Por outro lado, os israelenses são tão crueis que as razões para banir o jornalismo podem ser facilmente explicadas: que tantos soldados israelenses vão para matar tantos inocentes – mais do que os três contados na última noite, e que são os únicos que sabemos a respeito – isso se deve às imagens do assassínio serem muito para tolerar. Não que os palestinos fizeram muito para ajudar. O sequestro de um homem da BBC em Gaza por uma família palestina mafiosa – finalmente libertado pelo Hamas, embora isso não sendo recordado agora – ameaçou qualquer presença da televisão ocidental em Gaza, meses atrás. Ainda os resultados são os mesmos.

Voltando para 1980, a URSS expulsou qualquer jornalista ocidental para fora do Afeganistão. Aqueles de nós que permaneceram reportando a invasão russa e suas brutais consequencias não puderam reentrar no país – exceto com as guerrilhas mujahedin. Eu recebi uma carta de Charles Douglas-Hume, que era editor do The Times – para quem então trabalhei – fazendo uma importante observação. "Agora que não temos cobertura regular do Afeganistão", ele notou em 26 de março daquele ano, "eu ficaria grato se você pudesse assegurar que não perdemos nenhuma oportunidade de reportar acontecimentos relevantes sobre o que ocorre naquele país. Não devemos deixar que os eventos no Afeganistão desapareçam do papel simplesmente porque não temos correspondentes lá".

Que os israelenses pudessem utilizar uma velha tática soviética para cegar a visão mundial da guerra pode não parecer impressionante. Mas o resultado é que as vozes palestinas – como opostas às dos repórteres ocidentais – estão agora dominando as ondas de ar. Os homens e mulheres que estão sobre artilharia e ataque aéreo pelos israelenses agora contam sua própria história na televisão, no rádio e nos jornais, como nunca puderam contar antes, sem o "equilíbrio" artificial abundante nas coberturas ao vivo do jornalismo de televisão. Talvez isso se torne uma nova forma de cobertura – deixando os participantes contar suas próprias histórias. O outro lado, é claro, é que não há ocidental em Gaza para contrapor questões com os desvios do Hamás a respeito dos eventos: outra vitória para a milícia palestina, entregue a eles de lambuja, pelos israelenses.
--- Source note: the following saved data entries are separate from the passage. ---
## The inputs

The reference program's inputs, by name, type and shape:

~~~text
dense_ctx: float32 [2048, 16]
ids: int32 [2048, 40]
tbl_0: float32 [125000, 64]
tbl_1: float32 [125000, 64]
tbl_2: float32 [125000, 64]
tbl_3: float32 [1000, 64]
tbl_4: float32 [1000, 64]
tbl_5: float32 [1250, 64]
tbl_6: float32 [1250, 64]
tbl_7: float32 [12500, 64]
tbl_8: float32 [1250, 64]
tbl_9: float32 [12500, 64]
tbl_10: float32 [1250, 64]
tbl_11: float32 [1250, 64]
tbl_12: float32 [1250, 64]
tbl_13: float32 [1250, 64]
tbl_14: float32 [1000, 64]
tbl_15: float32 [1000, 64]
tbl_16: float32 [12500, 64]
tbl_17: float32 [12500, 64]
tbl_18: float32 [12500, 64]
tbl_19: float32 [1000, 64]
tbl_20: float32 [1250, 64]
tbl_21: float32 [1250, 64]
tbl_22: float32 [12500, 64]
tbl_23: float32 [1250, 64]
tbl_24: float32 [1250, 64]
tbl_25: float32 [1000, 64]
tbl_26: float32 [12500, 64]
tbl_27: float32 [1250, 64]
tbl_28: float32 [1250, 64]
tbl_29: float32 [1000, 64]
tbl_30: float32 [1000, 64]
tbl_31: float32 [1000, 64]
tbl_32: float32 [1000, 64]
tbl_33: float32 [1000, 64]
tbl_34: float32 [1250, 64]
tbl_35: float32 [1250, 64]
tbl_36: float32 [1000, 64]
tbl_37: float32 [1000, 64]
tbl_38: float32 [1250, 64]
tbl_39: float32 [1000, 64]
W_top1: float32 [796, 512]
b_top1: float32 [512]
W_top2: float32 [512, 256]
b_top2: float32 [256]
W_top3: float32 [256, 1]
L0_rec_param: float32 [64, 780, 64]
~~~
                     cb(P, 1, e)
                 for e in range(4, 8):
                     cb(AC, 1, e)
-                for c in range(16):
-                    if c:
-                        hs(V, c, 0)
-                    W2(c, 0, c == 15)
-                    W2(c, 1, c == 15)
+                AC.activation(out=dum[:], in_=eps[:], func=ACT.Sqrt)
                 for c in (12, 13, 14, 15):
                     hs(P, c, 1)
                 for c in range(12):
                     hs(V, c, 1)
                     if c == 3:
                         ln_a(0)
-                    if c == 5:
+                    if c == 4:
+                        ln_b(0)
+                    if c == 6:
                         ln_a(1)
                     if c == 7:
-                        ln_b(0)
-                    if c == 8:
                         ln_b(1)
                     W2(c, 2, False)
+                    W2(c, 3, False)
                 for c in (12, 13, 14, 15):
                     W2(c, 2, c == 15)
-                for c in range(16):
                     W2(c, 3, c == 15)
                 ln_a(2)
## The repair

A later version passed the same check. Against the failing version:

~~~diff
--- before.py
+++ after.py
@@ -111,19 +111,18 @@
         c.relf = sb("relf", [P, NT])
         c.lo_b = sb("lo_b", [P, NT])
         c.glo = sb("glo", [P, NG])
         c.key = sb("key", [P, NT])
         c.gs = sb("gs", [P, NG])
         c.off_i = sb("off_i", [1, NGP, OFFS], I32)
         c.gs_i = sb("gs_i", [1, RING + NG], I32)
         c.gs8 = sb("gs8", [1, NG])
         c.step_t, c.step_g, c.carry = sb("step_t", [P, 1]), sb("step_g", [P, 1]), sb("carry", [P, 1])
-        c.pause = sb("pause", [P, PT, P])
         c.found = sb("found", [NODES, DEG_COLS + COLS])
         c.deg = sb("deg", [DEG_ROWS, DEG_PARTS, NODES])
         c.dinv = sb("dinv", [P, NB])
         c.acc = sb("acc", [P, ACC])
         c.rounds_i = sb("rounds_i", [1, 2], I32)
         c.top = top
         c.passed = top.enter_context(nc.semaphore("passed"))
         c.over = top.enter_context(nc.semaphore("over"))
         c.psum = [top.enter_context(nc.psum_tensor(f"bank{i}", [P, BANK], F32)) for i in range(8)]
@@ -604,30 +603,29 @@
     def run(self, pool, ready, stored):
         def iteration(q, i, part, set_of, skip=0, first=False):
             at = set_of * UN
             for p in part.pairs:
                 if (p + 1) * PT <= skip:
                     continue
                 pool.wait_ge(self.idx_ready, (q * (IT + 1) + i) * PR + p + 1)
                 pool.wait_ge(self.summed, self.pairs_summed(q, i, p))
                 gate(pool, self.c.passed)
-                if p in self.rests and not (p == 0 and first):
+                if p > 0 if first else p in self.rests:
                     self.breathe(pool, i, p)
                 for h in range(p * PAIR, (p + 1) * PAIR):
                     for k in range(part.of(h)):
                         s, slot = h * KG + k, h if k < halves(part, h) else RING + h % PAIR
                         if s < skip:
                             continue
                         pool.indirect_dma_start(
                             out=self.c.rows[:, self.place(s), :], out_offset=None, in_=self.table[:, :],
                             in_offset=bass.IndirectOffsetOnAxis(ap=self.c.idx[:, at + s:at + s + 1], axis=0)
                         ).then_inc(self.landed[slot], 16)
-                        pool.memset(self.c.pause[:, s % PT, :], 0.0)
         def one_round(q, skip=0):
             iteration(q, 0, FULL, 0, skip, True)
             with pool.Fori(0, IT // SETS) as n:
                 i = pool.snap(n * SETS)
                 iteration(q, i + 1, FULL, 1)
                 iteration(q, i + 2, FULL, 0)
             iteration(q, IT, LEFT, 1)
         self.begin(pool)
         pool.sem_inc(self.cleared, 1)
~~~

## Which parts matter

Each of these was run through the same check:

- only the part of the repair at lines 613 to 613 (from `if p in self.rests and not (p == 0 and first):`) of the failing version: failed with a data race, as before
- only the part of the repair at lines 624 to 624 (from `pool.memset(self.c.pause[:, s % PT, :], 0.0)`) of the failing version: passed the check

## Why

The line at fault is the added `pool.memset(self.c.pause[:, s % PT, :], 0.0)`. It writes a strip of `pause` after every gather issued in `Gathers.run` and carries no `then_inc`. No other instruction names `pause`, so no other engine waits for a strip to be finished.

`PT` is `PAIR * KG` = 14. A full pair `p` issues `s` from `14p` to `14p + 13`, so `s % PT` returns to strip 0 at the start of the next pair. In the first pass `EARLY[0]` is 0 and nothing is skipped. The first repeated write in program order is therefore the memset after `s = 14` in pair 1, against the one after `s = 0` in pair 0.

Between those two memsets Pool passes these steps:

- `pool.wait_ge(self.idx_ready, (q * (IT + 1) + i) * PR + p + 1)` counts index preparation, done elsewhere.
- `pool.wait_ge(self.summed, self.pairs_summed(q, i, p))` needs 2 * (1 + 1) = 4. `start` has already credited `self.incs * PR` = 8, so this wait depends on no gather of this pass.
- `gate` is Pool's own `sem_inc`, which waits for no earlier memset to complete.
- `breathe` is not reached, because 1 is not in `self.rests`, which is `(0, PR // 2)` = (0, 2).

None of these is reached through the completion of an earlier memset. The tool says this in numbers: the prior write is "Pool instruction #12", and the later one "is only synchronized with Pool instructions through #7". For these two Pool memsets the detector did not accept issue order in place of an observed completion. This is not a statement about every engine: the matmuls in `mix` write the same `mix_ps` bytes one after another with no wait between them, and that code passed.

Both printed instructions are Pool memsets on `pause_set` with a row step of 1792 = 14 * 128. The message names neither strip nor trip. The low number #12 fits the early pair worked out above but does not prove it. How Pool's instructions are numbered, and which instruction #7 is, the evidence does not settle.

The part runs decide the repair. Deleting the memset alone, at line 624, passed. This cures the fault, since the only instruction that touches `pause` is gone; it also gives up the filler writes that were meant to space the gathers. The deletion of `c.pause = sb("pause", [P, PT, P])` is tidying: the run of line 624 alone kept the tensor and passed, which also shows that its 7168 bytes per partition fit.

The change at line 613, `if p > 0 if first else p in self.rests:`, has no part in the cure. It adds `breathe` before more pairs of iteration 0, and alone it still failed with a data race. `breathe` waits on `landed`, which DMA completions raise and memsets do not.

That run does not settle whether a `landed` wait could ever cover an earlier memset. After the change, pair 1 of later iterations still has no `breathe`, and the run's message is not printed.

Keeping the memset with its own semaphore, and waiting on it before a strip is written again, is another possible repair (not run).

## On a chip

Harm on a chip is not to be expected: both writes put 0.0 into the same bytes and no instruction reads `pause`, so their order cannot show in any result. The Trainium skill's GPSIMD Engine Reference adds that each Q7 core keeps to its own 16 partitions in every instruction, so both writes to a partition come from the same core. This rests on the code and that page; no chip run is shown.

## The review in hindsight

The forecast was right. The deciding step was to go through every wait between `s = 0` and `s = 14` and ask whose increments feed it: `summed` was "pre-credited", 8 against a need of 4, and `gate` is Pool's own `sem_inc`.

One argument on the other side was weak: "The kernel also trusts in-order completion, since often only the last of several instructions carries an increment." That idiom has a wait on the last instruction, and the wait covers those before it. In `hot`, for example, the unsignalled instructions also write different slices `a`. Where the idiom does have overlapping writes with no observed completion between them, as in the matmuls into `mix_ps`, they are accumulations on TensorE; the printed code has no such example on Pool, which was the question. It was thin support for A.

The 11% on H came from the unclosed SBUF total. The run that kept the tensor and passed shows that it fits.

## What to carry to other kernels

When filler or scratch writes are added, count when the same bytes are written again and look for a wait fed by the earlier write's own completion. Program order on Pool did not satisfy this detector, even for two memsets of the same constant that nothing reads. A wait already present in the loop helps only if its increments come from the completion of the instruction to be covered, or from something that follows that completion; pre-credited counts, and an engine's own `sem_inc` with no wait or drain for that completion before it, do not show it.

Mas há também um lado mais sombrio. A versão de Israel dos acontecimentos tem oferecido tanto crédito para a condenada administração de Bush que o banimento dos jornalistas pode ser simplesmente de pequena importância para o exército israelense. Pelo tempo que investigamos, o que quer que eles tentem esconder será sobreposto por outra crise na qual poderão reivindicar estarem na "linha de frente" da "guerra contra o terror". [fonte, tradução]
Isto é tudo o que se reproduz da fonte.